“Ao fim da rua vi a catedral, e
avancei para ela. Quando pela primeira vez a vira, achara a fachada horrenda, mas
agora agradava-me. Entrei. Estava escura e sombria e os pilares iam por ali
acima, e havia gente rezando, e cheirava a incenso, e havia algumas janelas
maravilhosas. Ajoelhei e desatei a rezar e rezei por toda a gente que me
lembrei, por Brett e Mike e Bill e Robert Cohn e por mim, e pelos toureiros
todos, em separado por aqueles de quem gostava, e em massa o resto; depois
rezei outra vez por mim, e, enquanto rezava, dei comigo cheio de sono, e rezei
logo para que as touradas fossem boas e as festas fossem bonitas e para eu
pescar alguma coisa.
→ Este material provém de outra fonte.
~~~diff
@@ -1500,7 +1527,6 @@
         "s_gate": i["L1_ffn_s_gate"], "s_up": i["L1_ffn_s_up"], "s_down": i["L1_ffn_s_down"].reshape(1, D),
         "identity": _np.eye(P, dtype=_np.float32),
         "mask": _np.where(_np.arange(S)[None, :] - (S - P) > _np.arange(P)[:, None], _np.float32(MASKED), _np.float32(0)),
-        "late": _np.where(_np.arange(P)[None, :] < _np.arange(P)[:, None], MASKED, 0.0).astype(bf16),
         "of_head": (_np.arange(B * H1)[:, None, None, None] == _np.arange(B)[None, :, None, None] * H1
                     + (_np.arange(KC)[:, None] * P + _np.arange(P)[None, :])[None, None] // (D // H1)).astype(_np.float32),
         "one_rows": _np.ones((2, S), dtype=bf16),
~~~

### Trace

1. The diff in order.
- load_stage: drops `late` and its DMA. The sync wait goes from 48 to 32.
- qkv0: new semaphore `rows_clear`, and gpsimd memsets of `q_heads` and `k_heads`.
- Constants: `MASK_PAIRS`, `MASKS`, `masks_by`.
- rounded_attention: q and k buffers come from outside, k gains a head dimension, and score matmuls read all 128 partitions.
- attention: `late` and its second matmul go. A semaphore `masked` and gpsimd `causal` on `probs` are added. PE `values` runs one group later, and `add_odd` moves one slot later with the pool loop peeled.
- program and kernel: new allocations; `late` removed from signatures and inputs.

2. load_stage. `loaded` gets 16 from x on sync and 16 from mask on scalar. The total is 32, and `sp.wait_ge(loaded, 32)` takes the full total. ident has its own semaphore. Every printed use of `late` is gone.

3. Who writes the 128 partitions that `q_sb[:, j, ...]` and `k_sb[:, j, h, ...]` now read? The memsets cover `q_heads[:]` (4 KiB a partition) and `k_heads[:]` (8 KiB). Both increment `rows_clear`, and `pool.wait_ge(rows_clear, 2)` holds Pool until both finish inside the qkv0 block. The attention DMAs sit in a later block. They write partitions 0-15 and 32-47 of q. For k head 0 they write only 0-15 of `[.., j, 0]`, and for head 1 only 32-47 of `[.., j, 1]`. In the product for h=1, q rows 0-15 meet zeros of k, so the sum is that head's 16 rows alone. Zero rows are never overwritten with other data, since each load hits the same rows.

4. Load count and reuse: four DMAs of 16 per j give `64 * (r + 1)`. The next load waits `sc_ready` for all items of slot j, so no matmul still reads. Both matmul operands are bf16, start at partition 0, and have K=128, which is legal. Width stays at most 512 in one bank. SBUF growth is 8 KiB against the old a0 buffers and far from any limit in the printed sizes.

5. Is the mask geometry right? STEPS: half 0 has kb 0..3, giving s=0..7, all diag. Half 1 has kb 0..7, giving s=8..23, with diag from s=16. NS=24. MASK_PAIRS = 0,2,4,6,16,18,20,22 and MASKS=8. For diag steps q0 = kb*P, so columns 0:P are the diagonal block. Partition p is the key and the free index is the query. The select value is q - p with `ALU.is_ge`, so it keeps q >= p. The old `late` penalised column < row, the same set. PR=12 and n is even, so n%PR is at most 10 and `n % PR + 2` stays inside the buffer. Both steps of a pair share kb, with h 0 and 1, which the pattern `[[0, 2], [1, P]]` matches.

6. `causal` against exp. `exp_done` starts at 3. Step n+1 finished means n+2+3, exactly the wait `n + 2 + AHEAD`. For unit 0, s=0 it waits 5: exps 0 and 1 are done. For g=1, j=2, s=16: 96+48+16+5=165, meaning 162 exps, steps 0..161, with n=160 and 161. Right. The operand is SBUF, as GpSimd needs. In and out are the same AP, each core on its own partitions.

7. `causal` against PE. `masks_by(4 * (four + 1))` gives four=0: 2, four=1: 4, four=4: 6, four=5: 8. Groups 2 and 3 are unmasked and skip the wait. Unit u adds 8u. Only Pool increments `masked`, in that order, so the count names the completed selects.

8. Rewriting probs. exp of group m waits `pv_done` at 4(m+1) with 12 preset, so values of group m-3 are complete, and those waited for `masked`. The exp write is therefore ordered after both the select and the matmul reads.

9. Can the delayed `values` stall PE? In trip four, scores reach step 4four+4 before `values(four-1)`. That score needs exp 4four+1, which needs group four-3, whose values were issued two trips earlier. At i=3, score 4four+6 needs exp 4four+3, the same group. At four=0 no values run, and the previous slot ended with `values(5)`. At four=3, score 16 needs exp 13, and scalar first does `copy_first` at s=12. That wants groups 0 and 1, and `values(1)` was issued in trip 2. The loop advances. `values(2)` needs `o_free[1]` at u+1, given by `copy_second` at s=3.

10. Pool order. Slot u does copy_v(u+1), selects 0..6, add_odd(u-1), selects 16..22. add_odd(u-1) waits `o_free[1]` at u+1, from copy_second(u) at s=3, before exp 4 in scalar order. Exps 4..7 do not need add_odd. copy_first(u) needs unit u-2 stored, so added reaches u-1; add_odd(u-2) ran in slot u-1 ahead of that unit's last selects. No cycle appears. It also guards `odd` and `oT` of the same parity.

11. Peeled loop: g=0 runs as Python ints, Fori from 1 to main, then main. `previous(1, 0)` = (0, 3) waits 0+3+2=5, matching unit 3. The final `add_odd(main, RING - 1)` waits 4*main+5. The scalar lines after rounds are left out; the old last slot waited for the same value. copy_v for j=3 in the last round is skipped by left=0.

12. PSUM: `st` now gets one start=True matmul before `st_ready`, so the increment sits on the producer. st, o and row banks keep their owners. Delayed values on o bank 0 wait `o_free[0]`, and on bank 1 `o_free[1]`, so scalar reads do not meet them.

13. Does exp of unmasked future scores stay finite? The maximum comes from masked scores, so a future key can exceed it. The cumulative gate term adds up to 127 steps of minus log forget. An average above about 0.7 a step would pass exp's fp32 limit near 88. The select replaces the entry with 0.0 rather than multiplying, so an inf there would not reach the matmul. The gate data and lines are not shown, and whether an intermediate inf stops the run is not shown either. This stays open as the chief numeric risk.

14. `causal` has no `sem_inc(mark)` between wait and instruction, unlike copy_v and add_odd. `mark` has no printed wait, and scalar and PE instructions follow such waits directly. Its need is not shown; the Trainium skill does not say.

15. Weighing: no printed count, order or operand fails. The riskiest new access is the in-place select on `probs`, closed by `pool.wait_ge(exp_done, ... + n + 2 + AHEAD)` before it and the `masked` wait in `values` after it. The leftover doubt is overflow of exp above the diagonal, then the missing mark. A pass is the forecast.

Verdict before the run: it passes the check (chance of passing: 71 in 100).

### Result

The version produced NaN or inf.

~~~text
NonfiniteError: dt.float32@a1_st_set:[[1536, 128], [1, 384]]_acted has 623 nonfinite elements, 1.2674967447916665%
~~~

Pus-me a pensar se havia mais por que rezar, e pensei que
gostaria de ter dinheiro, e rezei para ganhar uma data de dinheiro, e depois
pensei em como o havia de ganhar, e pensar em ganhar dinheiro fez-me lembrar o
conde, e comecei a pensar onde estaria ele e a ter pena de não o ter tornado a
ver desde aquela noite em Montmartre, e numa coisa cómica que Brett me contara
acerca dele, e, como durante este tempo estava de joelhos com a testa nas
costas do banco da frente e me considerava rezando, senti-me um pouco
envergonhado, e lamentei ser um tão safado católico, mas verifiquei que não
havia nada a fazer, pelo menos por algum tempo, talvez para sempre, mas que
era, apesar de tudo, uma grande religião, e eu apenas queria sentir-me crente, o
que talvez me acontecesse para a próxima vez; e saí para o sol ardendo nos
degraus da catedral, e o indicador e o polegar da mão direita ainda estavam
molhados, e senti-os secar ao sol. O sol estava quente e forte, e atravessei
para umas casas, e regressei por ruas laterais ao hotel.”